Will Play: Malcolm Brown, Jaxon Shipley, Quandre Diggs, Cedric Reed, Garrett Greenlea, Joe Bergeron, Sedrick Flowers, Steve Edmond, Sheroid Evans
Won't Play: Taylor Doyle, Miles Onyegbule, Leroy Scott, Quincy Russell, David Ash, MJ McFarland, Marcu Hutchins, Josh Cochran
Crap, Tough Decision: Kendall Thompson, Mykkele Thompson, Chet Moss, Desmond Jackson, Josh Turner
On Malcolm Brown. It's funny, but as we prepare to welcome the tailback many Texas fans view as our savior, Malcolm Brown appears poised to be at the same time one of the most overrated and underrated backs in program history. He is/will be overrated because he is widely misperceived as an athletic talent on par with some of the other recent greats to come out of this state, most notable Adrian Peterson. To be sure, Brown is a strong and physical runner, but he is not anything close to the freakishly explosive and powerful athletic talent that Adrian Peterson was/is. Nor is he as physically gifted as was Cedric Benson. Brown is "merely" a strong, durable runner with great burst for his size. And in that sense, he is already, and to the extent he's successful at Texas will continue to be, wildly overrated.

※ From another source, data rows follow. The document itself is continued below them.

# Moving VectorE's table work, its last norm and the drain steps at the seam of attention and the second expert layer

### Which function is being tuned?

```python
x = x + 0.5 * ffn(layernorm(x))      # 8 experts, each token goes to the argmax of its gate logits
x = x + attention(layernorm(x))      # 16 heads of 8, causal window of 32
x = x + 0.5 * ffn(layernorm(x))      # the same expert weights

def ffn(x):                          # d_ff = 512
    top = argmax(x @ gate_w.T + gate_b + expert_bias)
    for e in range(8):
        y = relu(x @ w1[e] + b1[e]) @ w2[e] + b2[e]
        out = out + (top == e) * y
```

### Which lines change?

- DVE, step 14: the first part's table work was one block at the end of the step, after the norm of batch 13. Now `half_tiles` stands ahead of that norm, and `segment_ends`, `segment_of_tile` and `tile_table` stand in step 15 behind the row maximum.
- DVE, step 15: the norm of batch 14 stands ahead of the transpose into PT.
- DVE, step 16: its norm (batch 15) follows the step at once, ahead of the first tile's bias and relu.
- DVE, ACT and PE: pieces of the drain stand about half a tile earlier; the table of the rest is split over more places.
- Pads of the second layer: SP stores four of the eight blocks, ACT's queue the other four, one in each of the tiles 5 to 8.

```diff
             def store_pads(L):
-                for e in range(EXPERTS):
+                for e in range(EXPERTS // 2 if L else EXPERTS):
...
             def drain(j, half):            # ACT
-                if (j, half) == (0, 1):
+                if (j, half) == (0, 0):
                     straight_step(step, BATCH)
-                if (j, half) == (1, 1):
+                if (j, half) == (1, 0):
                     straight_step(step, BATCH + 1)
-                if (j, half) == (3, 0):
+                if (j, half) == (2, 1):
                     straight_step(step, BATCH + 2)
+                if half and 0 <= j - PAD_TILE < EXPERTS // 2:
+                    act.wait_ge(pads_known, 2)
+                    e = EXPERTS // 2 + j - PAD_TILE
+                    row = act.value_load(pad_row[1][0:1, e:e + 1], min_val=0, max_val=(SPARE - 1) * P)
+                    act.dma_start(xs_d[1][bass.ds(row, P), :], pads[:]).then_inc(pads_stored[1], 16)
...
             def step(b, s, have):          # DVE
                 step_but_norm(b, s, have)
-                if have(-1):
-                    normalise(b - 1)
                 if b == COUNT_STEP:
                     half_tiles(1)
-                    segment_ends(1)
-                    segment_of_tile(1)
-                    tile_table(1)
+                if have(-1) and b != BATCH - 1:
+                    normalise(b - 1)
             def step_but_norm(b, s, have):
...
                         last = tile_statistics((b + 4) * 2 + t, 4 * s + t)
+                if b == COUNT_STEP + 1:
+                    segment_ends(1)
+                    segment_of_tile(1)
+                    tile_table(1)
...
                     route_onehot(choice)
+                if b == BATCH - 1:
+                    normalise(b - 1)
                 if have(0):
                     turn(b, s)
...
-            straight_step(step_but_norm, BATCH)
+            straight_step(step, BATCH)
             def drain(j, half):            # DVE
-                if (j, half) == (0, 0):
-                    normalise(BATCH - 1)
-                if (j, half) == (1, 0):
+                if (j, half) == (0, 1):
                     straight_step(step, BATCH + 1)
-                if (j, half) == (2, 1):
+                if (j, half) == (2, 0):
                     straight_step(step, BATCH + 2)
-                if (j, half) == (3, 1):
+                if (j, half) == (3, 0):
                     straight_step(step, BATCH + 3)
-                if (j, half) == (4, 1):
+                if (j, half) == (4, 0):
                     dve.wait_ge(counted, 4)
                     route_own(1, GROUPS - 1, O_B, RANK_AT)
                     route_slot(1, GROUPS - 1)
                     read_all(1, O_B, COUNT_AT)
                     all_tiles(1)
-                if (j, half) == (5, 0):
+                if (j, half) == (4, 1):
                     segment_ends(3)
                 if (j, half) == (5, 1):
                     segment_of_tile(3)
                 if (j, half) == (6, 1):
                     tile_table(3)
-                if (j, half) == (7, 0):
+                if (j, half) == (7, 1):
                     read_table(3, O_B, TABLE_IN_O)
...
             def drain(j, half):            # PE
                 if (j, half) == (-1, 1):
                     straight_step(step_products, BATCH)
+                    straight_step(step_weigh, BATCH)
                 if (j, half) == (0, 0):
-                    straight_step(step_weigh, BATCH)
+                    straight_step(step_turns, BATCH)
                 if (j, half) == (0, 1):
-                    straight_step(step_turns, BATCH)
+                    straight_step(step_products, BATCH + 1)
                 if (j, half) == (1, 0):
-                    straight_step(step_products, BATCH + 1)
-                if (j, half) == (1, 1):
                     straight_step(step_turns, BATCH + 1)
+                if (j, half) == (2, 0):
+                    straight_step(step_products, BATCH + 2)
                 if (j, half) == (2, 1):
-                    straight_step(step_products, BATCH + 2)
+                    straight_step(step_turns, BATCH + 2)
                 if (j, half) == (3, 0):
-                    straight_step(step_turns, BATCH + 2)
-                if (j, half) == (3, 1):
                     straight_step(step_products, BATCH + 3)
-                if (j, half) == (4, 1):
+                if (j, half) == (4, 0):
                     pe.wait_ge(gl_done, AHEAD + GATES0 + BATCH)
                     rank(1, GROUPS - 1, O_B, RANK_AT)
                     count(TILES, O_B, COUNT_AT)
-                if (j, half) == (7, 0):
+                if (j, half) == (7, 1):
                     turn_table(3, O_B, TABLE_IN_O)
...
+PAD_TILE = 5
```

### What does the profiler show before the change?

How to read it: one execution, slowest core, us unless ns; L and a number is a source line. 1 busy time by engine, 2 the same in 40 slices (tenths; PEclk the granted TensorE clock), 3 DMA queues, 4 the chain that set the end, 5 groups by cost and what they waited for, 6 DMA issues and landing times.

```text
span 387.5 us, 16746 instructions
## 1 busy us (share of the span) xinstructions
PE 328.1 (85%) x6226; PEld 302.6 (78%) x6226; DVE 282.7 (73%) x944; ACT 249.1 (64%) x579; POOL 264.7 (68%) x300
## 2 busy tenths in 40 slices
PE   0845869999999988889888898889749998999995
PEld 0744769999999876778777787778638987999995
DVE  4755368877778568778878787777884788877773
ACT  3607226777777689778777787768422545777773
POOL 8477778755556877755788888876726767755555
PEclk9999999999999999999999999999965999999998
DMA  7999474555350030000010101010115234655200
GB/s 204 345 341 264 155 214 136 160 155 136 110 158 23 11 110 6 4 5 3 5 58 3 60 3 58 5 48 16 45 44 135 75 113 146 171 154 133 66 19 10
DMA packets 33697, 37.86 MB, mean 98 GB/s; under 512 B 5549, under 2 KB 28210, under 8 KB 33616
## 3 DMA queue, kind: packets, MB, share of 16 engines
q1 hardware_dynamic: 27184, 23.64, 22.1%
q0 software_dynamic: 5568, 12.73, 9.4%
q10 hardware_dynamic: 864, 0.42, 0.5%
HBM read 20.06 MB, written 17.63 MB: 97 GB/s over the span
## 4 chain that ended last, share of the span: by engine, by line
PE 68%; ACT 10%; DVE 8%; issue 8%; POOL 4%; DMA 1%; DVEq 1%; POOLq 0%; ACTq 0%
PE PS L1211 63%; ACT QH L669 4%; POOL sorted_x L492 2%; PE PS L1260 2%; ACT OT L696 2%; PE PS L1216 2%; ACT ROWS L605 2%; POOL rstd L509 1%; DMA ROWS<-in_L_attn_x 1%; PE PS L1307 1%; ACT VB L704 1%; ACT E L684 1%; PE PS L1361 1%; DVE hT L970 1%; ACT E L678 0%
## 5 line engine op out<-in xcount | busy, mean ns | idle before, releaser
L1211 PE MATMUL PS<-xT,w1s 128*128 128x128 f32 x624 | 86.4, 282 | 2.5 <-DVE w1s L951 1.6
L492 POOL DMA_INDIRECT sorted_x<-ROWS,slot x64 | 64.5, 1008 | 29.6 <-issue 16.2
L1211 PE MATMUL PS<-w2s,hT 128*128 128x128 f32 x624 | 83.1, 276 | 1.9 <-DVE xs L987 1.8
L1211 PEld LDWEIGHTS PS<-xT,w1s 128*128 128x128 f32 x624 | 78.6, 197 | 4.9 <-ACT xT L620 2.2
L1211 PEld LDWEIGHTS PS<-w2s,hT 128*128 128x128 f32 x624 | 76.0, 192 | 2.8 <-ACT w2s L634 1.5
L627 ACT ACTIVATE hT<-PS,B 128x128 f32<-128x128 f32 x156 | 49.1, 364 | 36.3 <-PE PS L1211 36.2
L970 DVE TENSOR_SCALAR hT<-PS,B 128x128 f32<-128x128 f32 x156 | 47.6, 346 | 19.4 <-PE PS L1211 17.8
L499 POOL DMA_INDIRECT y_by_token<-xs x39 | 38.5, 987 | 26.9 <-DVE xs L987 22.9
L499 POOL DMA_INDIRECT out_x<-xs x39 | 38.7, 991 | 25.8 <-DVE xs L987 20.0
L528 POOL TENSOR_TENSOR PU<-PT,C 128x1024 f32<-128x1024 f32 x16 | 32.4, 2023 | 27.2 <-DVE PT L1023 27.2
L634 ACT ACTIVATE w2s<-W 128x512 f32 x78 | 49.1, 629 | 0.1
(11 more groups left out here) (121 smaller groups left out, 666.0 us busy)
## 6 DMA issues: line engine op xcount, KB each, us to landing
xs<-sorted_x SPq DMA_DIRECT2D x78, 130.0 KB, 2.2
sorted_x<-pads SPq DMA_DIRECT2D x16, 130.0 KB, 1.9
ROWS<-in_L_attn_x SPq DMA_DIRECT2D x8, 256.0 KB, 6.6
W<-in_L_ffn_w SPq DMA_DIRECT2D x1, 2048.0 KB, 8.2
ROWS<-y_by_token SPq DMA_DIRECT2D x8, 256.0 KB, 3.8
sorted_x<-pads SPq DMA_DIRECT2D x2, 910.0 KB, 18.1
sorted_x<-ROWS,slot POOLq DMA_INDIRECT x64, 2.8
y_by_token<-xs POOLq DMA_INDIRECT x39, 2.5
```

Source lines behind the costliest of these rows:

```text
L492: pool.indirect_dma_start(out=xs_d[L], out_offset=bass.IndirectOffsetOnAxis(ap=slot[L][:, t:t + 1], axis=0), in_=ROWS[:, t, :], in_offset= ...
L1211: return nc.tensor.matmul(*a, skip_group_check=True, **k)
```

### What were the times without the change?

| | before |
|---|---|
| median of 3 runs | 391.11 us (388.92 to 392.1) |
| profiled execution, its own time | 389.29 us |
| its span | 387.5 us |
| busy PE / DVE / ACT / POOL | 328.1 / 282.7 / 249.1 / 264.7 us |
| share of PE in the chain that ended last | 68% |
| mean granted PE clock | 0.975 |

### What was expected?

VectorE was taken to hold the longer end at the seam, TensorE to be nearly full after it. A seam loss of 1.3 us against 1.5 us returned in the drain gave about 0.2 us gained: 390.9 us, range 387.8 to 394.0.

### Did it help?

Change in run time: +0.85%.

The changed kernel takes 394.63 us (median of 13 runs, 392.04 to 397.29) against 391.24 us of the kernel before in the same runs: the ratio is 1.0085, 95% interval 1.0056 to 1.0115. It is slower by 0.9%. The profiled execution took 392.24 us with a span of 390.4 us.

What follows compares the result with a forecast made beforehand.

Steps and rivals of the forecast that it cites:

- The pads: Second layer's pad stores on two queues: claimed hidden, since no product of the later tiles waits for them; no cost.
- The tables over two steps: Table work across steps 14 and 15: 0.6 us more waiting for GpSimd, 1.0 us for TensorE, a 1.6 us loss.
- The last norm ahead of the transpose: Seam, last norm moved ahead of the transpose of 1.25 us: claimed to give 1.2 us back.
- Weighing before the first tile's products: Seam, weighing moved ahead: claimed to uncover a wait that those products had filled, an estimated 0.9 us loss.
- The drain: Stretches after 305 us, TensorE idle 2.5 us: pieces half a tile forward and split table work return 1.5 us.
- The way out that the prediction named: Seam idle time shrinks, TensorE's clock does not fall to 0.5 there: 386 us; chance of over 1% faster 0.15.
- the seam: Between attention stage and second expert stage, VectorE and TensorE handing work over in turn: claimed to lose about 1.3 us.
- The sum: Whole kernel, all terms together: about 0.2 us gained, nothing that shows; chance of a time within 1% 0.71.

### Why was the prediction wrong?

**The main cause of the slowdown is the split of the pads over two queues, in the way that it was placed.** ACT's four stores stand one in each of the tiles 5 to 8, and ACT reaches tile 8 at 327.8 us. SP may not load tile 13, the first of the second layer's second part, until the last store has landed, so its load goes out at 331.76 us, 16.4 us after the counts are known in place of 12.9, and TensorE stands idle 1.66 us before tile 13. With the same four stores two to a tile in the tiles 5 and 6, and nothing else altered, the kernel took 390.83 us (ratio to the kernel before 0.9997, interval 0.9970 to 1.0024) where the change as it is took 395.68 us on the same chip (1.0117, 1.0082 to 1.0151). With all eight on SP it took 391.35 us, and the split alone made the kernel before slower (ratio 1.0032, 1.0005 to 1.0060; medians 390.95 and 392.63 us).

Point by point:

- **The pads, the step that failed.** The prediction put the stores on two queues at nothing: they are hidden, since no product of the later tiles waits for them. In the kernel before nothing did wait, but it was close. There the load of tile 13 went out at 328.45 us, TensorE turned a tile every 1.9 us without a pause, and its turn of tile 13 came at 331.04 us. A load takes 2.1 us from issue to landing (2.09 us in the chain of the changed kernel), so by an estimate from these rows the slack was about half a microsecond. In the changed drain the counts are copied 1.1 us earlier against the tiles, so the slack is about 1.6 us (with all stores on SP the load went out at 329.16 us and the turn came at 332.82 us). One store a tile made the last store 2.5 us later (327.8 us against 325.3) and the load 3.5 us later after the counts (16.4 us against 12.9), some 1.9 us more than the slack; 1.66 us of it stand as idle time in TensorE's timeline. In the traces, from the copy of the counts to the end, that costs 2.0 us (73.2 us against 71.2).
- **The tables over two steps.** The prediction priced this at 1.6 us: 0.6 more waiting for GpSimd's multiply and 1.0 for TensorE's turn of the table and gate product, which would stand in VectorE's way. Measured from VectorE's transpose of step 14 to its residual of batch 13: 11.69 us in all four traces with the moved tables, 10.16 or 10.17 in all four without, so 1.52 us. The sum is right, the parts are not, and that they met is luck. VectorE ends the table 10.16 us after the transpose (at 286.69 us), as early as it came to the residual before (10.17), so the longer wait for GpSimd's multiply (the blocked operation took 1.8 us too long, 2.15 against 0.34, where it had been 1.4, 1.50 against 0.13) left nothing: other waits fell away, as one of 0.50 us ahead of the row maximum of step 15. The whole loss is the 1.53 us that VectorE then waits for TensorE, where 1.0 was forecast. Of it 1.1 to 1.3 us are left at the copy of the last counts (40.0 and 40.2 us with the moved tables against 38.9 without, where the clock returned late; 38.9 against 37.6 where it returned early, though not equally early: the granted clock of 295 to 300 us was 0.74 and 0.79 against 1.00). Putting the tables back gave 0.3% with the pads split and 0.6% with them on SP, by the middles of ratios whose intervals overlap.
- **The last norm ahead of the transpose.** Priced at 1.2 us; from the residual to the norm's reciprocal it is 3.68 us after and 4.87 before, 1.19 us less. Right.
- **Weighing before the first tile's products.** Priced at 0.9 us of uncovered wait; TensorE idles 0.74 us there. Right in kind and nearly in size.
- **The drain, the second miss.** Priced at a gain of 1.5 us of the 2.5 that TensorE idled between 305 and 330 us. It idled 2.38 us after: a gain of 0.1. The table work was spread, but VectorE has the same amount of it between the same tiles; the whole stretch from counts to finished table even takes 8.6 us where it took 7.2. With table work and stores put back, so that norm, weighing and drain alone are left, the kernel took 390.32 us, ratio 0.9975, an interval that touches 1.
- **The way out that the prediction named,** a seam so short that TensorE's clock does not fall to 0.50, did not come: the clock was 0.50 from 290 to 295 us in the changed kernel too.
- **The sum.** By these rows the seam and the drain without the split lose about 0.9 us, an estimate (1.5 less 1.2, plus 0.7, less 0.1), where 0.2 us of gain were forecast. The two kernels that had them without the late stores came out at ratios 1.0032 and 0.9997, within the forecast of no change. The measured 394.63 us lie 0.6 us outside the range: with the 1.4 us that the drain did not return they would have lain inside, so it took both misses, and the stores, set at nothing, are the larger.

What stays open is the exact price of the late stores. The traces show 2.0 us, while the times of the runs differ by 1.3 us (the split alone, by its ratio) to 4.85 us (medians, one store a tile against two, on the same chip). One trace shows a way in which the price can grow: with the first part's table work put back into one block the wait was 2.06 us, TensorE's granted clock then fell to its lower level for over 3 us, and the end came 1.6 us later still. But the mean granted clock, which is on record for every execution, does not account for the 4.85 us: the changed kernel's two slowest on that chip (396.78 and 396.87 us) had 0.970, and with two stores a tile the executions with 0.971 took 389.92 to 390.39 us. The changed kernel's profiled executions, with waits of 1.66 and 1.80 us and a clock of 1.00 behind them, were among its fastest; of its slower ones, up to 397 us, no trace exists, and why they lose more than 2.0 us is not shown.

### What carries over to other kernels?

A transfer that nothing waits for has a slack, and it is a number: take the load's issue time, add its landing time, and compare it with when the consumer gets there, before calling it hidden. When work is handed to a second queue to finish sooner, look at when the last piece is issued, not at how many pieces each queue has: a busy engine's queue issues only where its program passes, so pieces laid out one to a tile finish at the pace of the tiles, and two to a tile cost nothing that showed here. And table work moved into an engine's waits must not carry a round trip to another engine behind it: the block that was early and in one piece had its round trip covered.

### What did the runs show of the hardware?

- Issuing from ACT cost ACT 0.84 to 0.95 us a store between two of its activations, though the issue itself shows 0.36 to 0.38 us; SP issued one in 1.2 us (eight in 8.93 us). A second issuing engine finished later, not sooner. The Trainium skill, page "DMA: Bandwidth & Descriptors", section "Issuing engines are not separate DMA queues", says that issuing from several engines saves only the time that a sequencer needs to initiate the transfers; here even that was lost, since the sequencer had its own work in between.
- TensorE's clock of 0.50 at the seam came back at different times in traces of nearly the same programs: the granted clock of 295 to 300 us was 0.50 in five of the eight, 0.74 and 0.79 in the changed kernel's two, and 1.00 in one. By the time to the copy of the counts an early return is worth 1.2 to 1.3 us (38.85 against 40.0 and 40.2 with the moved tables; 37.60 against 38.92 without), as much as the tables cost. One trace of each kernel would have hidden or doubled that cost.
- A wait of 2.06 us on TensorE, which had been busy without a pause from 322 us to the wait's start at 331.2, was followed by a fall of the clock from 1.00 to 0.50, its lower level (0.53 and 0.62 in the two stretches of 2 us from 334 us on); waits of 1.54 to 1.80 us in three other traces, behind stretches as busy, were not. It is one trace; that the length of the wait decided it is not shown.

At the same time, Texas could not have asked for a more suitable back to be the ball carrier in Bryan Harsin's offense. The Power O run play off of which Harsin wants to base most everything that we do begs for a rusher like Malcolm Brown -- one who has the timing and acceleration to see and rip through a quick-to-open, quick-to-close rushing hole. The ideal Power O Back is equally capable of making a big gain when it all opens up just right and plowing forward for 2-5 yards all the times that it doesn't. That's Brown to a T, and whatever his ultimate upside limitations he looks ideally suited to be a supremely successful back in Texas's new offense. And if he is, he'll likely manage to be overrated and underrated at the same time.
Which... who cares? I'll certainly be delighted if we're forced to have that discussion.
I've got plenty more thoughts on the team, but my bed is calling. What's on your mind this offseason?